Статья эта, по сравнению с юношеским предисловием к ‘Гимназическим речам Гегеля’, напечатанным в ‘Московском Наблюдателе’ за 1838 г., знаменовала радикальный переворот в воззрениях Бакунина. Написанная философическим языком, туманным и иносказательным, она однако имела смысл резкий и ясный, полный революционного чувства. Никакой речи о признании разумности окружающего мира в ней не было. Никакого примирения с действительностью, никакого к ней пиэтета. Напротив. Статья звучала, как протест, как призыв к революции, хотя и окутанный одеждами философской критики, которая направляла свое жало против немецкой реакционной идеологии. В статье этой Бакунин утверждал, что в порядке дня истории стоит главнейший вопрос об осуществлении свободы, т.-е., выражаясь иным языком, — о революции. Революция эта неизбежна, она созревает, нарастает, не только в Европе, но даже в России, и порабощенные народные массы, угнетенные и эксплоатируемые, с надеждой ожидают этого будущего. Все содержание статьи сводилось к мысли, что развитие исторического процесса неуклонно идет к разгрому реакции и победе революции.

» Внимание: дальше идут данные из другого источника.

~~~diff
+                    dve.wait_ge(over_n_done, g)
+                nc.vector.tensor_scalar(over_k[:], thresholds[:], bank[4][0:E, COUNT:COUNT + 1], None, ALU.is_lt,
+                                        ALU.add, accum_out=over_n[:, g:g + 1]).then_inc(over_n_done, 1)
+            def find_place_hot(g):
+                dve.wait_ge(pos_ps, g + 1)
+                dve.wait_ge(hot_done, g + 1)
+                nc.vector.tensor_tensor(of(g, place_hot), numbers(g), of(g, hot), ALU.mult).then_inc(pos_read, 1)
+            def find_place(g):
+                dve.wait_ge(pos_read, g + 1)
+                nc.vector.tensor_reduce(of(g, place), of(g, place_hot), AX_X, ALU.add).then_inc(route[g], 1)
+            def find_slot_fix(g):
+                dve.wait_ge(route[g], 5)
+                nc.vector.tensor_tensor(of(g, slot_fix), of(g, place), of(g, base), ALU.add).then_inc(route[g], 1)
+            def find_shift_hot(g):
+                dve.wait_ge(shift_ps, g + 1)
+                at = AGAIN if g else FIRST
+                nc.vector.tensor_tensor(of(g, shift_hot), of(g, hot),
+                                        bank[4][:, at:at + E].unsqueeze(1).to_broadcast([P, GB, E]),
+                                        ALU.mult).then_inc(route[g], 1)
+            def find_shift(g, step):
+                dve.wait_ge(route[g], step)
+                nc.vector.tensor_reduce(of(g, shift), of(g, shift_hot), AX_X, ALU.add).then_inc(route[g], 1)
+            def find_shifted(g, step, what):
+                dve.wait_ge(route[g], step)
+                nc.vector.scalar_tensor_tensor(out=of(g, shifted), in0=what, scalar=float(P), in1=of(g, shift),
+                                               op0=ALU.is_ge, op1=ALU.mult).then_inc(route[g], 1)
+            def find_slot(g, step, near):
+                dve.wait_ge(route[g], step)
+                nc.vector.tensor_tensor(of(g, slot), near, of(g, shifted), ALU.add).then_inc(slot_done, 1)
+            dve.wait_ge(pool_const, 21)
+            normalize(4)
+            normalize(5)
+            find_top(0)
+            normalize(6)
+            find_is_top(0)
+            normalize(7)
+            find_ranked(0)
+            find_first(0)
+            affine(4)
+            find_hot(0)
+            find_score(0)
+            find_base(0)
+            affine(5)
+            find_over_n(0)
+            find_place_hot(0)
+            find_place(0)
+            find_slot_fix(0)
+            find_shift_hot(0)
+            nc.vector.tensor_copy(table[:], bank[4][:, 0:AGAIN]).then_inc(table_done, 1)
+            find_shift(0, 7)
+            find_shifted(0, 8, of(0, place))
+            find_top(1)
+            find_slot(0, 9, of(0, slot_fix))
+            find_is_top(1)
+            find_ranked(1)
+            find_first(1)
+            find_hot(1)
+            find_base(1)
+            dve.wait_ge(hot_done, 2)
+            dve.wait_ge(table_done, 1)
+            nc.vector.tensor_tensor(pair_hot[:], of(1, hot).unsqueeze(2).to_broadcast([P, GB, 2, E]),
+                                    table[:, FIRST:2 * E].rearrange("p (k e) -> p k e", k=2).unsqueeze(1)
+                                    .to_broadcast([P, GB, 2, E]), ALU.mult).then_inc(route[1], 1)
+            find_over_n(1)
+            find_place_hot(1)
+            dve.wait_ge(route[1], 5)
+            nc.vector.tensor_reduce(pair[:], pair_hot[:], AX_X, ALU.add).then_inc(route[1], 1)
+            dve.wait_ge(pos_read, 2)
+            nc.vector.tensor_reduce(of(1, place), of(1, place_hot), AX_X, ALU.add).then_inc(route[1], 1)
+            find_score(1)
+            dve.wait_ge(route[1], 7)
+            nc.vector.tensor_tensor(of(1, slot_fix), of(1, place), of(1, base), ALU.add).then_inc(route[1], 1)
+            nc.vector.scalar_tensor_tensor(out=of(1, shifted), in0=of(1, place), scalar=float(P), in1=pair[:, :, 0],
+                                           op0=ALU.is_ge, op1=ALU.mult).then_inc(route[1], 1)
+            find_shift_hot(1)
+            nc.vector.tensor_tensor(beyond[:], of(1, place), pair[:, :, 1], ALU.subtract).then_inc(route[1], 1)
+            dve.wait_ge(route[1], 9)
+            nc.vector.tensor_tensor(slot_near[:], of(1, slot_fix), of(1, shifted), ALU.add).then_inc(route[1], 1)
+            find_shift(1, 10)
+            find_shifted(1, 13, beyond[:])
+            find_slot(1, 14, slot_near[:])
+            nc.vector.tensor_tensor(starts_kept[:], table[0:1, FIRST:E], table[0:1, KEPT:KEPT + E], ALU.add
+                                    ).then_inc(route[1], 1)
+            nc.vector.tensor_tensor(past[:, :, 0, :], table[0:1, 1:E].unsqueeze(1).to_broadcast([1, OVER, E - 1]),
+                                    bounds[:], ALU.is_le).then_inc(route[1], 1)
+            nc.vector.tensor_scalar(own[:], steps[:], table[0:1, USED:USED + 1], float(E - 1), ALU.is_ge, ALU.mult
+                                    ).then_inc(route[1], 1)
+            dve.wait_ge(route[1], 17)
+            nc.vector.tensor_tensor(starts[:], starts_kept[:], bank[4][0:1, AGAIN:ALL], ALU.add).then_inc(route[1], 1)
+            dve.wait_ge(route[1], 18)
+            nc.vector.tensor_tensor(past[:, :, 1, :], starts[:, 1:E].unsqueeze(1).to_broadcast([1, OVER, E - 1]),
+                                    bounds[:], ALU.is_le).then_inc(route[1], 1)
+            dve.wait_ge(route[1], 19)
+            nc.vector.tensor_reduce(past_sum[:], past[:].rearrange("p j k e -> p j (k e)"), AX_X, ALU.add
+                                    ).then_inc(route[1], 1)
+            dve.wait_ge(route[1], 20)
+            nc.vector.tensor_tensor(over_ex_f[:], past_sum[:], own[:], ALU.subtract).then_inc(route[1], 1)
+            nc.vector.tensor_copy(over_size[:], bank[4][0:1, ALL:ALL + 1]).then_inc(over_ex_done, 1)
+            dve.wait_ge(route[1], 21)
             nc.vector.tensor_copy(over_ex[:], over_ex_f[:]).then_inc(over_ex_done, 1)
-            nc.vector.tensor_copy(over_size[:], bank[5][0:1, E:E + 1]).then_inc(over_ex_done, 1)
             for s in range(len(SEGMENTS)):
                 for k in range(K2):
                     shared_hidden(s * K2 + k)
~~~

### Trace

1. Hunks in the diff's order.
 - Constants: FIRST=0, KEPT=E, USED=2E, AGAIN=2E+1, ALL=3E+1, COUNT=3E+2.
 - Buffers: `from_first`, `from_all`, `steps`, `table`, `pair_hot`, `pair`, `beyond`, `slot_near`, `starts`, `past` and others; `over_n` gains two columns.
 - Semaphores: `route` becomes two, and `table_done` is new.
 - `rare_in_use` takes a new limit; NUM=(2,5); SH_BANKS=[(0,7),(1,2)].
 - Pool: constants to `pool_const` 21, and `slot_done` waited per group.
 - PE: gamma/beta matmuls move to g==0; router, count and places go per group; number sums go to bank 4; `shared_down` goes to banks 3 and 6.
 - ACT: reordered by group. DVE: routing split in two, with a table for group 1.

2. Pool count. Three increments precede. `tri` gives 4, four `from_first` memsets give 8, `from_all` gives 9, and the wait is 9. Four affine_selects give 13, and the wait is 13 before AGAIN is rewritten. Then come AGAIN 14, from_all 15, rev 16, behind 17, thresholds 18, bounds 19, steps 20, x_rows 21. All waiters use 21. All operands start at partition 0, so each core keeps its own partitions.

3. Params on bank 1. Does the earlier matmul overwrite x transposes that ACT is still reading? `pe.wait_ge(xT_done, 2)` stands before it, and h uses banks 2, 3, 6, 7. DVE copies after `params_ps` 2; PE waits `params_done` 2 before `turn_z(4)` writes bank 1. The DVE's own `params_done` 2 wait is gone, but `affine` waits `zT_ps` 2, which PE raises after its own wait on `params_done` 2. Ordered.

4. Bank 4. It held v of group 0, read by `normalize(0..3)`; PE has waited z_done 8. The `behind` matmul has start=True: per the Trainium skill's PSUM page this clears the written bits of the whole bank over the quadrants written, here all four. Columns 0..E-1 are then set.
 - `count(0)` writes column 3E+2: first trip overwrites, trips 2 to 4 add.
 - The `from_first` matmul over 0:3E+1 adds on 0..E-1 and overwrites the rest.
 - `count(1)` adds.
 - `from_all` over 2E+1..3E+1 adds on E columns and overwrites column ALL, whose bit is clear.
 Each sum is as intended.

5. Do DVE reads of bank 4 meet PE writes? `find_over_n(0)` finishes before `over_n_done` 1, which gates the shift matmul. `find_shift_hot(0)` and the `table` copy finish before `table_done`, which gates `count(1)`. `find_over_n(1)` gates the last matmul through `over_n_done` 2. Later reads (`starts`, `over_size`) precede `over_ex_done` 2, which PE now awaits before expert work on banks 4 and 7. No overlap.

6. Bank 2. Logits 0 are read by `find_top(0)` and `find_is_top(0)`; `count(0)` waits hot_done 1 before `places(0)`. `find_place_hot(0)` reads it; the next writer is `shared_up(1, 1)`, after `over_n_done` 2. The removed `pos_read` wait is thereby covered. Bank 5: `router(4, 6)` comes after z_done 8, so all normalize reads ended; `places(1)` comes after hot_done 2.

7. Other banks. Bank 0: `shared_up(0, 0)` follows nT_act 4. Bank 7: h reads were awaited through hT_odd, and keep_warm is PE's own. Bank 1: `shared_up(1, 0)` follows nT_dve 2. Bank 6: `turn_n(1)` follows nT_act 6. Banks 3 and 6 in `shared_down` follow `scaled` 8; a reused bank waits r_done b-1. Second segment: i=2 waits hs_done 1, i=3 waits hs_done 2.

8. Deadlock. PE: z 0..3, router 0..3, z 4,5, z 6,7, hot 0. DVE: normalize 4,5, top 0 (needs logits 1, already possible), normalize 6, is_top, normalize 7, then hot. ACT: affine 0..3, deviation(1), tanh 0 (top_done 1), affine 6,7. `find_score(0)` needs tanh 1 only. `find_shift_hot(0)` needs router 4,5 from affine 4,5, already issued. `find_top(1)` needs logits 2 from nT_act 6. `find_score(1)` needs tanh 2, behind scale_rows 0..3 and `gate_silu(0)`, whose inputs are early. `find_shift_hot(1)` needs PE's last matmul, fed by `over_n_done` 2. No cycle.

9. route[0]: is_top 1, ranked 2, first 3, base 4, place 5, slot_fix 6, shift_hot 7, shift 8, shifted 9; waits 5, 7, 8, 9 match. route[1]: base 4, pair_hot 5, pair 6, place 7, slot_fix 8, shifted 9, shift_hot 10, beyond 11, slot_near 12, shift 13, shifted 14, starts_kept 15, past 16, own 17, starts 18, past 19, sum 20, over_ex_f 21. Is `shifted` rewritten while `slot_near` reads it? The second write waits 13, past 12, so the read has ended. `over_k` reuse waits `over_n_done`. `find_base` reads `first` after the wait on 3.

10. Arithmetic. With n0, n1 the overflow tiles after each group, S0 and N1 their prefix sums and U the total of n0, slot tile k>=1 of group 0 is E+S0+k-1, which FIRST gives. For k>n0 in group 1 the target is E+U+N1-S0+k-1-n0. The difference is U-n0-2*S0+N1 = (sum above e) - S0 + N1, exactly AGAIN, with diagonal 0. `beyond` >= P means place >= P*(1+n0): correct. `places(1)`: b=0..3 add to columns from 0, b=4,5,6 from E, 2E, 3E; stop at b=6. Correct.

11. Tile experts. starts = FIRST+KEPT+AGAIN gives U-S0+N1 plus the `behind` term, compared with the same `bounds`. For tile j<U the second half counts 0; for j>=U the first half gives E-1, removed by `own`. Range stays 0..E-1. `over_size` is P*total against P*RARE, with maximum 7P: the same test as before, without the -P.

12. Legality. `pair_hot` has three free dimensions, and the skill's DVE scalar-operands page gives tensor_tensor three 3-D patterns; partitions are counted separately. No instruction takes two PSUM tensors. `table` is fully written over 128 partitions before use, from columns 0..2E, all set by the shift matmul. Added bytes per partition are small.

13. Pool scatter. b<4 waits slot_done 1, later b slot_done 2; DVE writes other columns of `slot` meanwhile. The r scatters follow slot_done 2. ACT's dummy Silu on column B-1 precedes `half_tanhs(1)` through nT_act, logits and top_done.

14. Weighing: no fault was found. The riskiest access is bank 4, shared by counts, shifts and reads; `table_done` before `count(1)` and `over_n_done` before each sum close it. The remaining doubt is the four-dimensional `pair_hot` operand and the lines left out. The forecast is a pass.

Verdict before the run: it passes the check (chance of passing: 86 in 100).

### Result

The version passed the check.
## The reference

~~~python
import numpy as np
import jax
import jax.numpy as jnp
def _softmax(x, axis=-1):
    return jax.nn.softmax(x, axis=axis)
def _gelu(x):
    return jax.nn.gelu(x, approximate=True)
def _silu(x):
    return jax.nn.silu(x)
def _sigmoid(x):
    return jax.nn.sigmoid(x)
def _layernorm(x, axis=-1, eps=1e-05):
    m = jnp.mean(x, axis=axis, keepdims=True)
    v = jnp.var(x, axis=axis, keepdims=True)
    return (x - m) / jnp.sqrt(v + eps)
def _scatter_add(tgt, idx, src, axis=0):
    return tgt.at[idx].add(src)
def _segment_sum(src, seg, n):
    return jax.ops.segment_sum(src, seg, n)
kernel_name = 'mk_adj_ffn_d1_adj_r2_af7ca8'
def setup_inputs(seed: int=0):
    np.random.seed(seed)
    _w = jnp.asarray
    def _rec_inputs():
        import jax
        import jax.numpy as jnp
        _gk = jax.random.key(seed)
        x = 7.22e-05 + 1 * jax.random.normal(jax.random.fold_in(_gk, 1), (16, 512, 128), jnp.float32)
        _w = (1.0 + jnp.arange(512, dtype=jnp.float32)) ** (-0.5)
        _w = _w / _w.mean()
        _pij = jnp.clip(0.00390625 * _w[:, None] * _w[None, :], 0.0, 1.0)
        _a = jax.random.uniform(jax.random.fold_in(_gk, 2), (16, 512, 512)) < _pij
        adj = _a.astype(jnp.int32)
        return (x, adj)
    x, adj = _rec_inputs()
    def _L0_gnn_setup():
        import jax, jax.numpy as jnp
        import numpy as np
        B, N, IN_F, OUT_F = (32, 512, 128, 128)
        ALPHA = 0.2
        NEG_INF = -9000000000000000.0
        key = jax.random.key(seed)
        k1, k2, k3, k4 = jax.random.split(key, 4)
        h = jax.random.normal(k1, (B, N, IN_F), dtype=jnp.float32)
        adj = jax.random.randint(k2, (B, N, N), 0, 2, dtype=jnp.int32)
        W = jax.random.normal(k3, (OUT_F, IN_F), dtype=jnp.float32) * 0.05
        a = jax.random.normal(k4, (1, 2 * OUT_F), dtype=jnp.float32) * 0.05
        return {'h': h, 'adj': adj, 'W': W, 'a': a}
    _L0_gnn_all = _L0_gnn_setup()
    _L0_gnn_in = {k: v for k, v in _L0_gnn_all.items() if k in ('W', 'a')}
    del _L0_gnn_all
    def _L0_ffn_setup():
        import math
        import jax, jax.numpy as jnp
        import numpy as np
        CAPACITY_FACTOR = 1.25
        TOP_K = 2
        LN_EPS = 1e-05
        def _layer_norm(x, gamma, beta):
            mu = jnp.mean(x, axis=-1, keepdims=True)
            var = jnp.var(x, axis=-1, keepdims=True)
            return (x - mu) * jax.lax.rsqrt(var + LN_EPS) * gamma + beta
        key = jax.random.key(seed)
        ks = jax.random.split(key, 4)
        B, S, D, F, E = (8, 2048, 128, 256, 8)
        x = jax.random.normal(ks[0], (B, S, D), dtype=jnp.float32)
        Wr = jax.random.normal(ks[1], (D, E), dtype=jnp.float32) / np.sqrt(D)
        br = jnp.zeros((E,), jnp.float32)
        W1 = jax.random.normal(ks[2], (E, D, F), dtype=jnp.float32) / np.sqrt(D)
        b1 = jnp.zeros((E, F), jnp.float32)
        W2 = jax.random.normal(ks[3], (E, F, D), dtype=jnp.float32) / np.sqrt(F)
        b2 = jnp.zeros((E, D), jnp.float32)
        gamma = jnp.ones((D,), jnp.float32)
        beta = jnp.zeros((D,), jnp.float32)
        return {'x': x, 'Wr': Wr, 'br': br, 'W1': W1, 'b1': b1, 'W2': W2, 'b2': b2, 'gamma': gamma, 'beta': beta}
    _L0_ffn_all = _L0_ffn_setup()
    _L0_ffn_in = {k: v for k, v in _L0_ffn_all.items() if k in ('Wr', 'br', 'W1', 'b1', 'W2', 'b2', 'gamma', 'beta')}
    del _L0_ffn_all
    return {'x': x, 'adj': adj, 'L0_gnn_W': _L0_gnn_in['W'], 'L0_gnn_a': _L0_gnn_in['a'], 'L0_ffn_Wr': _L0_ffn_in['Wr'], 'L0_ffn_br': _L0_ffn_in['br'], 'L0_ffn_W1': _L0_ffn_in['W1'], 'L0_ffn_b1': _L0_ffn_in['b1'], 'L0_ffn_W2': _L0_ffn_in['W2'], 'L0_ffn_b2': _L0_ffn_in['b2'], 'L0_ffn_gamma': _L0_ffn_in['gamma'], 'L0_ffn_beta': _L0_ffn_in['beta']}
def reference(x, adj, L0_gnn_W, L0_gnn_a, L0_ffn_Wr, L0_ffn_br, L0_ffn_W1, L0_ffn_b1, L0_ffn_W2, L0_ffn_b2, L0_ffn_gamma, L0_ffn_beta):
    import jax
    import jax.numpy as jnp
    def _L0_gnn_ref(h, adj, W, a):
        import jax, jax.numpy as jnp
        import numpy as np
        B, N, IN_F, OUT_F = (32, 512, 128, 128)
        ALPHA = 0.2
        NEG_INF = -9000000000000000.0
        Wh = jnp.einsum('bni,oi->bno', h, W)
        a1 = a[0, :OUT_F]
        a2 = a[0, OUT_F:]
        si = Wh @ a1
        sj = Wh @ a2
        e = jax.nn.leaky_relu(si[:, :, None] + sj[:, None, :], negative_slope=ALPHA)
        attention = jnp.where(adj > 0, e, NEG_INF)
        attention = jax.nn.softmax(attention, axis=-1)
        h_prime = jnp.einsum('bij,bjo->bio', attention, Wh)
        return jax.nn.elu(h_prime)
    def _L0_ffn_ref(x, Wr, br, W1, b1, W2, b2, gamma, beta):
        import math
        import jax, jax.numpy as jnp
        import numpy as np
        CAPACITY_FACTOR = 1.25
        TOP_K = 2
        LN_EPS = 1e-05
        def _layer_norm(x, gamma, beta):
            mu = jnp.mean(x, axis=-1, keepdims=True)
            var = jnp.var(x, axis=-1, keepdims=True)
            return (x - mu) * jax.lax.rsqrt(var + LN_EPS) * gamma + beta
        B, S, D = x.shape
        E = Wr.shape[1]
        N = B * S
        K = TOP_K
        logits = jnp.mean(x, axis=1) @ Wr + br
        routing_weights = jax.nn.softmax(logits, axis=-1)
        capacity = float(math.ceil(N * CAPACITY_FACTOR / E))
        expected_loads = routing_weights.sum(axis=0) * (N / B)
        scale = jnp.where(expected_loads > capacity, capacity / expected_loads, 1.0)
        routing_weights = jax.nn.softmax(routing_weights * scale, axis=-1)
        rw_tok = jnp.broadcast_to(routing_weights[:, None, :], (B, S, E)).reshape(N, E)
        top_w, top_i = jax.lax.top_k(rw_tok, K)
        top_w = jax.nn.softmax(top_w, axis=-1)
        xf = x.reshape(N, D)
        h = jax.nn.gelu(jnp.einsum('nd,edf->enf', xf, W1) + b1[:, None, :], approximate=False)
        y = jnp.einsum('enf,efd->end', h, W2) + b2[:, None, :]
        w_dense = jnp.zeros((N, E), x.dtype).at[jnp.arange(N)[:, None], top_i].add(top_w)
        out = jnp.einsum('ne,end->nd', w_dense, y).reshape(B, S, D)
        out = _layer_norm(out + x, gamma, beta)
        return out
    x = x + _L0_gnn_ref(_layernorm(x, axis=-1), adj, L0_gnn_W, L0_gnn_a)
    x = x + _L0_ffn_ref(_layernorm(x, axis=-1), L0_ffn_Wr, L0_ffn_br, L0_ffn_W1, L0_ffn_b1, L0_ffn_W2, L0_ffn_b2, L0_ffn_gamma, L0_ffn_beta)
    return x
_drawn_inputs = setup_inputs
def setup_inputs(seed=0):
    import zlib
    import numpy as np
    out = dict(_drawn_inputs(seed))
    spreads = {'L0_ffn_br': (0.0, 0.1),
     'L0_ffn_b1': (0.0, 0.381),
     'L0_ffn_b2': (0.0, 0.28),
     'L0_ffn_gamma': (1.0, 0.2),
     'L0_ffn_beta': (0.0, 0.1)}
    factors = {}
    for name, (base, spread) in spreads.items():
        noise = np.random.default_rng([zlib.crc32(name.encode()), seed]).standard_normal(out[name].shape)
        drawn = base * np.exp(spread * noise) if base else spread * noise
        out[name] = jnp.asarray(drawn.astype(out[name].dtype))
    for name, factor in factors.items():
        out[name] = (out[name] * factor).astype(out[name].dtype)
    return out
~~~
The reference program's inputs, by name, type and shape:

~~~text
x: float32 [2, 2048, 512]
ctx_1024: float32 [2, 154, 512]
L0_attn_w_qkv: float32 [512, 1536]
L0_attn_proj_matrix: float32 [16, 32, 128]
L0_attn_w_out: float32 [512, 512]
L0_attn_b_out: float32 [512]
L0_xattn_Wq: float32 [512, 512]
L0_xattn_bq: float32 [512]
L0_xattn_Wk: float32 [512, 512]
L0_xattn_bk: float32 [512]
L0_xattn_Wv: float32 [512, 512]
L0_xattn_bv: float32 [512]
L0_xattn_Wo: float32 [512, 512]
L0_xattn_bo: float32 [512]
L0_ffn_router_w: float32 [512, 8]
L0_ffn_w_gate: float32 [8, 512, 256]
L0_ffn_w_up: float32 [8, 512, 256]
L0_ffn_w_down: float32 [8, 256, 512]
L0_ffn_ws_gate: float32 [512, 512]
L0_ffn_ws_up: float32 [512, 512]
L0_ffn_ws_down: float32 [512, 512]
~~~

Статья заканчивалась следующими словами:
‘Доверимтесь же вечному духу, который только потому разрушает и уничтожает, что он есть неисчерпаемый и вечно творящий источник всякой жизни’. И дальше: ‘Страсть к разрушению есть в то же время творческая страсть’.
Статья эта произвела сильное впечатление на Герцена. Об этом мы знаем из его дневника. Ею восхищались также новые немецкие друзья Бакунина, и можно считать бесспорным, что в развитии предреволюционных идей она сыграла значительную роль. Она выдвинула Бакунина в первые ряды революционной молодежи. Его известность вышла за пределы кружка друзей. И имя молодого русского обратило на себя внимание немецких жандармов. Этому способствовал, впрочем, еще ряд других обстоятельств.
Незадолго до того приехал в Дрезден Гервег, переживавший в то время расцвет своей поэтической славы.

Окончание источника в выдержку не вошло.